Startup funding across the Middle East and North Africa rebounded sharply in May, with companies raising about 454.7 million dollars across 33 deals, according to the monthly tally compiled by Wamda. The figure represents a jump of more than 200 percent on April and a rise of about 76 percent on the same month a year earlier, a recovery that says as much about how regional founders are financing growth as about investor appetite.

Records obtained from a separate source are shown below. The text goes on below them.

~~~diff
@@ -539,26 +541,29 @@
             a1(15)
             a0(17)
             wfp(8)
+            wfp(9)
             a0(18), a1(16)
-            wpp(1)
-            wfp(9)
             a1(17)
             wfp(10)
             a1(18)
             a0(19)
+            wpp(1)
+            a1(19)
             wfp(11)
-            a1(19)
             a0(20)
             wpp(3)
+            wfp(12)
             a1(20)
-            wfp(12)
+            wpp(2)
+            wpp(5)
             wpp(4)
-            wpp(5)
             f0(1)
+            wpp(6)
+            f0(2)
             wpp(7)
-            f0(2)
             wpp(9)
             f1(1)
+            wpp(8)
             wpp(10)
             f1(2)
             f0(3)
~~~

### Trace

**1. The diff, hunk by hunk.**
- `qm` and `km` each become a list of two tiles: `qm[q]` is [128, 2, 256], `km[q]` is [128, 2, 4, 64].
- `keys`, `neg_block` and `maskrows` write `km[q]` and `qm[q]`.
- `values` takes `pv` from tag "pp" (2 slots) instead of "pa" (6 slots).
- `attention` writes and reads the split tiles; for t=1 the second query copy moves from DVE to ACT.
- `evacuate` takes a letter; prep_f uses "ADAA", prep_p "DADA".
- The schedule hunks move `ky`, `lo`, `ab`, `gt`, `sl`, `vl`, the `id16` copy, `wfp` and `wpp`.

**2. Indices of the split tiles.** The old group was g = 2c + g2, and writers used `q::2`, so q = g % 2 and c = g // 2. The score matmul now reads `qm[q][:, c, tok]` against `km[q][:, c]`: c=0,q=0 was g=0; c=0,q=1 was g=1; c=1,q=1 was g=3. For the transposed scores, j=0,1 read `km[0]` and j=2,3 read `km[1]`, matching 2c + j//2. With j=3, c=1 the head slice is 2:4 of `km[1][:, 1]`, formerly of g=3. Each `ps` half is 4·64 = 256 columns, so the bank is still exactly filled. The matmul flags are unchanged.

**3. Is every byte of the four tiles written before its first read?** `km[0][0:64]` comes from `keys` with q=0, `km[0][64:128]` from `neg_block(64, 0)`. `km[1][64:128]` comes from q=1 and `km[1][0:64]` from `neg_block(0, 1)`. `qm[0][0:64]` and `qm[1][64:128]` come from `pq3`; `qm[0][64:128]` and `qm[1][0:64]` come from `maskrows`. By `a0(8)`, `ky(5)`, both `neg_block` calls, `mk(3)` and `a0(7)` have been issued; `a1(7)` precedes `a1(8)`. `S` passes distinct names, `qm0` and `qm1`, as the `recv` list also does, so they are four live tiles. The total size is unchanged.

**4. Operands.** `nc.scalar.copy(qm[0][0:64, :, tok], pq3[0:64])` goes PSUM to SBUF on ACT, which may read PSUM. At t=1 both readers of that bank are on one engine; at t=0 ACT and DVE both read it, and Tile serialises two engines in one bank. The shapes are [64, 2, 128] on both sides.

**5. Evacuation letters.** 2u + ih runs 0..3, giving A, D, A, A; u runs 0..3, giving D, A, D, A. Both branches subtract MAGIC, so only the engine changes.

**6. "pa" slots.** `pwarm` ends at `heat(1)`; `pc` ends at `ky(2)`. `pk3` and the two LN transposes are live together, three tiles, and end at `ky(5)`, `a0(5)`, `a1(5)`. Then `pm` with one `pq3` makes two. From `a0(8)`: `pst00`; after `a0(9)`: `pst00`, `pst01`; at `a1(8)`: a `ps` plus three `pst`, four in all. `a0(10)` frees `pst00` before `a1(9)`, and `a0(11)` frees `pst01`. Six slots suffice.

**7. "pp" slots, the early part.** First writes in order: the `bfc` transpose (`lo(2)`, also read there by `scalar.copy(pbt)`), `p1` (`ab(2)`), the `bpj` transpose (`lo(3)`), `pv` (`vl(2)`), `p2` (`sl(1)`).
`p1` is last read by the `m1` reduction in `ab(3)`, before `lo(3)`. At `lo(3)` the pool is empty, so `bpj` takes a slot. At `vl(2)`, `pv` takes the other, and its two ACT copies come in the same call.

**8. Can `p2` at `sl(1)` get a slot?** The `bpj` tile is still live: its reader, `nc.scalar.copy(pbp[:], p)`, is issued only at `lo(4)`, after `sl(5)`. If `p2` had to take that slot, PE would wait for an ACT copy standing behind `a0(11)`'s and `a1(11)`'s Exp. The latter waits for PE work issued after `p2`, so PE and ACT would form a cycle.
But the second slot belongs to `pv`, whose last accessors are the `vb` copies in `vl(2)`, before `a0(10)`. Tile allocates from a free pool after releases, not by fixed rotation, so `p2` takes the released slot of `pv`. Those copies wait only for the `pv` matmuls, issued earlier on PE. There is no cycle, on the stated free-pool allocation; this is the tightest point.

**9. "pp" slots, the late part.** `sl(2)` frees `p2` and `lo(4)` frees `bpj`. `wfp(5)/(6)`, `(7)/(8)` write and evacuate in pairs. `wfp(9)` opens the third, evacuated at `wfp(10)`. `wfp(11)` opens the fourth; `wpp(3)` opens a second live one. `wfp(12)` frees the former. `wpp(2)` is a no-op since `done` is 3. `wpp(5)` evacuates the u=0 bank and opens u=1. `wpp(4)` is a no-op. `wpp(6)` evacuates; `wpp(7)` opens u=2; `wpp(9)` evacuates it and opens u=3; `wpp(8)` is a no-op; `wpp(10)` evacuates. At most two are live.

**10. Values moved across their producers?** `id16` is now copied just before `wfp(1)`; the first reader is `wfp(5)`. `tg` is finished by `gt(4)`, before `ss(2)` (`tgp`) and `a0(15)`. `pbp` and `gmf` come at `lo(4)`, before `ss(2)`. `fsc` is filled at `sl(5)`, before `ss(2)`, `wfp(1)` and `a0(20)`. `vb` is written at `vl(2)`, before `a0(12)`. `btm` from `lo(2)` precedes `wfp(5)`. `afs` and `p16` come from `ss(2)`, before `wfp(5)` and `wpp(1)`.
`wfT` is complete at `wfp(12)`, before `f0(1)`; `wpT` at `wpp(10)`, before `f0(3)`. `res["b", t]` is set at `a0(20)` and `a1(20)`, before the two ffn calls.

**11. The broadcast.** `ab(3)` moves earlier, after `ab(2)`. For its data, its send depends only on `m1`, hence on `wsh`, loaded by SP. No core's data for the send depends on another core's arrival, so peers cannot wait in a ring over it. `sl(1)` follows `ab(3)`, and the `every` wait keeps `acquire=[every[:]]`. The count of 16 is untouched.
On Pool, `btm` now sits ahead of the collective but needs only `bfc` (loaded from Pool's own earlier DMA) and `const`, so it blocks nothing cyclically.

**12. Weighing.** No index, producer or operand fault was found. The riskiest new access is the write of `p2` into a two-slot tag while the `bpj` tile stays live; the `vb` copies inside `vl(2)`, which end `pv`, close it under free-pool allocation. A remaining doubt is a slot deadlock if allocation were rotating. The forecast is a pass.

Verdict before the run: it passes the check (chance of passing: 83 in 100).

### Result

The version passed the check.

Debt does the heavy lifting
The headline number is less a story about venture capital than about debt. Borrowing made up roughly two thirds of the month's total, concentrated in a small number of large facilities. The biggest single contributor was a 300 million dollar debt raise by the logistics company Trukker, which alone accounted for most of the gap between a quiet April and a busy May. That pattern matters for how the figures should be read. A month that looks like a surge in equity confidence is, on closer inspection, a handful of established companies borrowing against their balance sheets, while early stage equity rounds remain harder to close.
The UAE keeps its lead
On a country basis, the ranking held to its familiar shape. The UAE attracted about 379 million dollars across 15 deals, keeping its place as the region's most funded ecosystem, with the Trukker facility doing much of the work, according to Economy Middle East. Saudi Arabia came second, with startups securing about 70 million dollars across 11 deals, a rise of more than 160 percent on April that points to steady deal flow rather than a single outsized round. Egypt placed third, with three startups raising a combined 5 million dollars, a modest month for a market that has historically traded second and third place with the Kingdom.
A persistent gap
One number cut against the recovery. Companies founded by men raised about 442 million dollars across 28 deals, while women founded startups raised a combined 200,000 dollars between just two deals. The disparity is not new, but the scale of it in a strong month is a reminder that headline growth does not reach the ecosystem evenly. Taken together, the year to date total of close to 1.5 billion dollars across five months suggests resilience rather than recovery, with founders leaning on debt to bridge a period in which equity investors remain selective and the regional macro picture stays clouded by the geopolitical risk that weighed on the first quarter.